Assistants maternels : Pajemploi souhaite se charger du calcul de l'abattement fiscal

Les assistants maternels sont en colère et le font savoir. En cause, la dernière lettre de Pajemploi qui « sans trompette ni tambour », selon l’Ufnafaam, « fait à nouveau polémique » en annonçant des évolutions.

Celles-ci sont liées à la réforme de l’APL qui obligera bientôt à préciser ses ressources plus régulièrement, tous les 3 mois, afin de les réévaluer. « Dans cet objectif, Pajemploi informe qu’il va demander aux parents-employeurs de renseigner une case en cas d’accueils des enfants handicapés, malades, le nombre de jours d’accueil ou lorsque l’enfant a été accueilli plus de 24 heures. Pour le reste, Pajemploi possède déjà le nombre de jours (mais uniquement mensualisé) et le montant des indemnités (qui devrait correspondre ici au nombre de jours effectifs) », résumait  l’Ufnafaam sur sa page Facebook, le 24 juillet.

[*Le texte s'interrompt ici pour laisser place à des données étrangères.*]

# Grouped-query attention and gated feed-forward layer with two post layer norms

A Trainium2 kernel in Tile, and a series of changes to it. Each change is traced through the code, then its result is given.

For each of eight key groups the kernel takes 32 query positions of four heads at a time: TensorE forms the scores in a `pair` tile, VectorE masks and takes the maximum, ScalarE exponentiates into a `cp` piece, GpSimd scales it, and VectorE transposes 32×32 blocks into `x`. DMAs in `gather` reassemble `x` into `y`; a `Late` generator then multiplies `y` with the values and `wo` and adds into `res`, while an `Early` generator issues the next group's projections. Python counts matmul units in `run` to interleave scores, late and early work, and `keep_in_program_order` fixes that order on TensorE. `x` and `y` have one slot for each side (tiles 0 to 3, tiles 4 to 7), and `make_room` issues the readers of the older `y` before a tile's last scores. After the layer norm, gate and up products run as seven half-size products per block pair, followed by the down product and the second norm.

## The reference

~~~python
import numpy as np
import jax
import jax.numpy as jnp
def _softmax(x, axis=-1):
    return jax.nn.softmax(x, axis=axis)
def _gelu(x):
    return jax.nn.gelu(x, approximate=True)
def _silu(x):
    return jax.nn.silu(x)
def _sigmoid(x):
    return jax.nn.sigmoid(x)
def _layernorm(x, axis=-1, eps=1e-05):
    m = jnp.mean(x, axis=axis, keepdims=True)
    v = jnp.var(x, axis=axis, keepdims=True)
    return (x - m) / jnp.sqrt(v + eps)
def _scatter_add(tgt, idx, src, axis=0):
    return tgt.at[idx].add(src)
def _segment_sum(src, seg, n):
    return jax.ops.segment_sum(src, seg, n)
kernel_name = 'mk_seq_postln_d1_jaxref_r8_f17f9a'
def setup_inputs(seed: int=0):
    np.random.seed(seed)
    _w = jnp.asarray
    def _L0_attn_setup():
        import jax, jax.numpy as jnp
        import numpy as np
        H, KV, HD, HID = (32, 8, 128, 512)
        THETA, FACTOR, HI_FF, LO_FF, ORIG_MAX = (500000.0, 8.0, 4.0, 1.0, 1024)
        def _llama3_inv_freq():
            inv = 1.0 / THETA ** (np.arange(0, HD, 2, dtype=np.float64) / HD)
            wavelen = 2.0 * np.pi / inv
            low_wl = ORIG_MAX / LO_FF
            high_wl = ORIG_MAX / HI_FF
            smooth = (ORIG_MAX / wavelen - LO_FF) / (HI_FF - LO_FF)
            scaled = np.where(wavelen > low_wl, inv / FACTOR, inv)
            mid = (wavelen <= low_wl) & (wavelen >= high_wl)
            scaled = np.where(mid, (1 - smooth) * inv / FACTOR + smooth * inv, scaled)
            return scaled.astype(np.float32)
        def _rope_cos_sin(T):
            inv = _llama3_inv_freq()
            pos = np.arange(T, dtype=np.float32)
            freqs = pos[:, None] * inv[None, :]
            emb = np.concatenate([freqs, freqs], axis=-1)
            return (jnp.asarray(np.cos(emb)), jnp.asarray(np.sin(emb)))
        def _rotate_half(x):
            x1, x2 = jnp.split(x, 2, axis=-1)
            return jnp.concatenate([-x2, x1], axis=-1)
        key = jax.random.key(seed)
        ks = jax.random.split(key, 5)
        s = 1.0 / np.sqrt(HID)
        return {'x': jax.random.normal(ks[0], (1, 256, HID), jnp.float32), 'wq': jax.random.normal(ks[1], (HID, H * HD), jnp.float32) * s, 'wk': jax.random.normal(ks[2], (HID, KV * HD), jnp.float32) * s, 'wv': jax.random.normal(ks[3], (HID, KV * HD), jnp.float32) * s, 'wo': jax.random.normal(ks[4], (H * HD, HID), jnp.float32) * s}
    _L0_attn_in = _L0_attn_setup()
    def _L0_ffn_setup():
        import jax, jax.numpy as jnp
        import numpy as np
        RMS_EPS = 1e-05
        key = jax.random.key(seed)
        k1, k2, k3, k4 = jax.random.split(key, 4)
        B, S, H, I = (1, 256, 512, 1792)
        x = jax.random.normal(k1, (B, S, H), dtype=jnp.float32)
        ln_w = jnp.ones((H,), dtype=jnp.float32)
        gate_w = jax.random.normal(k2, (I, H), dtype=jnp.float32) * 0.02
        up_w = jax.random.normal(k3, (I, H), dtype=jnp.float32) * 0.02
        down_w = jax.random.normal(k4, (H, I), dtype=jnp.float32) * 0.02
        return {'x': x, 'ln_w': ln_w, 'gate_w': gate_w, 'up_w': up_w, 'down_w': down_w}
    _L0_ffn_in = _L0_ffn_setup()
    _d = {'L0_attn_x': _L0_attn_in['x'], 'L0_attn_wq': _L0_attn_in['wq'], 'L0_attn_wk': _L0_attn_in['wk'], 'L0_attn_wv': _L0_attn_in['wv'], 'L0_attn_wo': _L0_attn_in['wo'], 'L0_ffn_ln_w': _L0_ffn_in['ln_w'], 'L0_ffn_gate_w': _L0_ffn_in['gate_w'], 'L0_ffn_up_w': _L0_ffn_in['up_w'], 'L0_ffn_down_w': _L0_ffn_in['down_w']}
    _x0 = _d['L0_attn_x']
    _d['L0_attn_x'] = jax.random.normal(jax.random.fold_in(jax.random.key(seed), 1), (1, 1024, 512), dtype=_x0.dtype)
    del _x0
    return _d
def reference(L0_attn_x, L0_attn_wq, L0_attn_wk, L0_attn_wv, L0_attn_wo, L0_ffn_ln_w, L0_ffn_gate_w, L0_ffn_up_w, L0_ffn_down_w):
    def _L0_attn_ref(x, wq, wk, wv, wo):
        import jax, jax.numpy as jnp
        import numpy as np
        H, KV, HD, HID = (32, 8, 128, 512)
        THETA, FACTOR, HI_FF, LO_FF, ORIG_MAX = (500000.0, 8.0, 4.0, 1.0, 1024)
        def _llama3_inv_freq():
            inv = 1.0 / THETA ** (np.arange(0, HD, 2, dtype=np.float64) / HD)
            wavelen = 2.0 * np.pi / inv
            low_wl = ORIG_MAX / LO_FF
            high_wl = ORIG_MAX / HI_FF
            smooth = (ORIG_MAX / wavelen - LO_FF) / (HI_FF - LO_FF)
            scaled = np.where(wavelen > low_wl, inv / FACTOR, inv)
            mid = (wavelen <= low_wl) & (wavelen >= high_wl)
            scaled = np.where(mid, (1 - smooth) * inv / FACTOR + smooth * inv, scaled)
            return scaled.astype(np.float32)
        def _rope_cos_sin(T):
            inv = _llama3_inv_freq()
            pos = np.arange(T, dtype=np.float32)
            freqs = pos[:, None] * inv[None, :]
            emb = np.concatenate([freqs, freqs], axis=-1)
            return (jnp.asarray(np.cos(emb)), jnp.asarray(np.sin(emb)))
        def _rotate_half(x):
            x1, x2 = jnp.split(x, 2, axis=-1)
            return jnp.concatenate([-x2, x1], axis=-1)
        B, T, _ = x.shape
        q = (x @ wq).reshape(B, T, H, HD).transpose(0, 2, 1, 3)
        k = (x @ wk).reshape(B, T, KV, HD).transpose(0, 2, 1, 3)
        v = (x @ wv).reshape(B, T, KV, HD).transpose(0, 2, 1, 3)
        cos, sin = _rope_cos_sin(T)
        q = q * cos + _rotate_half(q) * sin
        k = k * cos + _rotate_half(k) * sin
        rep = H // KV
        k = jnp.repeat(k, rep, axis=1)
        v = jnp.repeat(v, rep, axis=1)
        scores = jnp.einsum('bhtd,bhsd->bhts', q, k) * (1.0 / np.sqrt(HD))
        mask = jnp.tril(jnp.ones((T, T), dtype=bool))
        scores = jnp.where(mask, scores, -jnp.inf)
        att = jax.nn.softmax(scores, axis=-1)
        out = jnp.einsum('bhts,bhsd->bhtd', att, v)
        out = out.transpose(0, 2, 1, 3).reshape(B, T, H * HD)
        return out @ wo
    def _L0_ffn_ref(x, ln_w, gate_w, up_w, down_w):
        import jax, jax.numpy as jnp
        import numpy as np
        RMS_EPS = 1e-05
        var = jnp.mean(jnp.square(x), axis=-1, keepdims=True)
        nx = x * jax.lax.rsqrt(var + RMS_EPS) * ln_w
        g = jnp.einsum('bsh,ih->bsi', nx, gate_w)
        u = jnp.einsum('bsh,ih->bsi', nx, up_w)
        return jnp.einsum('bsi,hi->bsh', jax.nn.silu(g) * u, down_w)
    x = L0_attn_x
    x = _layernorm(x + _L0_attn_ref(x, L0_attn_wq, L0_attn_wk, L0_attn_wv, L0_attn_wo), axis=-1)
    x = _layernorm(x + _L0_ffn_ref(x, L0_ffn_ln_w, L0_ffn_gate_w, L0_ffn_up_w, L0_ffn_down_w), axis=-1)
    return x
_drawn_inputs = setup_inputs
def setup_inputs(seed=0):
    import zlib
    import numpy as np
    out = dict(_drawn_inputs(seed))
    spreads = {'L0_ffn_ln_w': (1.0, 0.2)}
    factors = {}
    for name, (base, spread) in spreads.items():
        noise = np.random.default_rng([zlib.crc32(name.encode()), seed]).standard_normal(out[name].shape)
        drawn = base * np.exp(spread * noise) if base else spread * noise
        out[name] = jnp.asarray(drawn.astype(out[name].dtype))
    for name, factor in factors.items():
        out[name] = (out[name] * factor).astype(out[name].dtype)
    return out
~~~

La question sensible de l’abattement fiscal
Jusque-là rien de problématique. Mais ce qui indigne la Fédération nationale des familles d’accueil et des assistants maternels c’est que « Pajemploi indique, comme si de rien n’était, dans ce courrier aux assistants maternels, que c’est lui qui va calculer à présent le montant de l’abattement fiscal puis ensuite le transmettre aux impôts (prenant ainsi la place du salarié…) ». L’organisme s’inquiète des répercussions de cette nouvelle mesure et des questions qu’elle soulève : « -  Comment fera Pajemploi pour calculer ce montant de manière proratisable (puisque l’abattement est différent si l’accueil effectif est inférieur à 8 heures » ?  - Est-ce que l’assistant maternel pourra modifier son montant s’il y a une erreur ? - Pourra-t-on annuler auprès du fisc, le montant déjà transmis par Pajemploi de l’abattement auprès des impôts, si le professionnel choisi plutôt de calculer ses impôts en déduisant les frais réels au lieu de l’abattement ? »

Le casse-tête des calculs
Il faut dire que les déclarations des assistants maternels sont déjà passablement complexes. Pour leur salaire, il leur faut jongler entre le calcul des journées mensualisés et celui des jours effectifs. Pour le montant de leur abattement fiscal, ils doivent tenir compte des journées inférieures ou supérieures à 8 heures de temps de présence de chaque enfant et conserver la mémoire et le détail de leurs comptes à la disposition des services fiscaux entre 3 et 5 ans. Difficile pour un non initié de s’y retrouver et les assistants maternels sont généralement les mieux placés pour expliquer à l’administration comment ils ont effectué leurs calculs.

Sentiment de privation de liberté    
Au-delà des crispations soulevées par la nouvelle mesure elle-même, les professionnels  éprouvent un sentiment de privation de liberté. « Pajemploi leur annonce, par simple lettre, qu’il va s’engager, en lieu et place du salarié, sur l’abattement auquel il peut prétendre. C’est cela qui est le plus violent », commente Sandra Onyszko, responsable communication de l’Ufnafaam et responsable juridique spécialisée du statut. « Depuis le remaniement ministériel, et sans nomination du secrétaire d’Etat pendant de longues semaines, Pajemploi a sans doute travaillé directement avec Bercy et a fait ce qu’on lui demandait. Mais c’est sa politique de communication inappropriée qui cristallise les colères ». Pour Sandra Onyszko, un travail concerté avec la DGSC et les partenaires (des associations, des syndicats), aurait pu permettre à Pajemploi de présenter en amont ses intentions et d’en discuter. Cela aurait favorisé leur appréhension par  les représentants de la profession afin de mieux les expliquer aux salariés concernés. En l’absence, c’est l’impression de « se heurter à un mur » qui prédomine.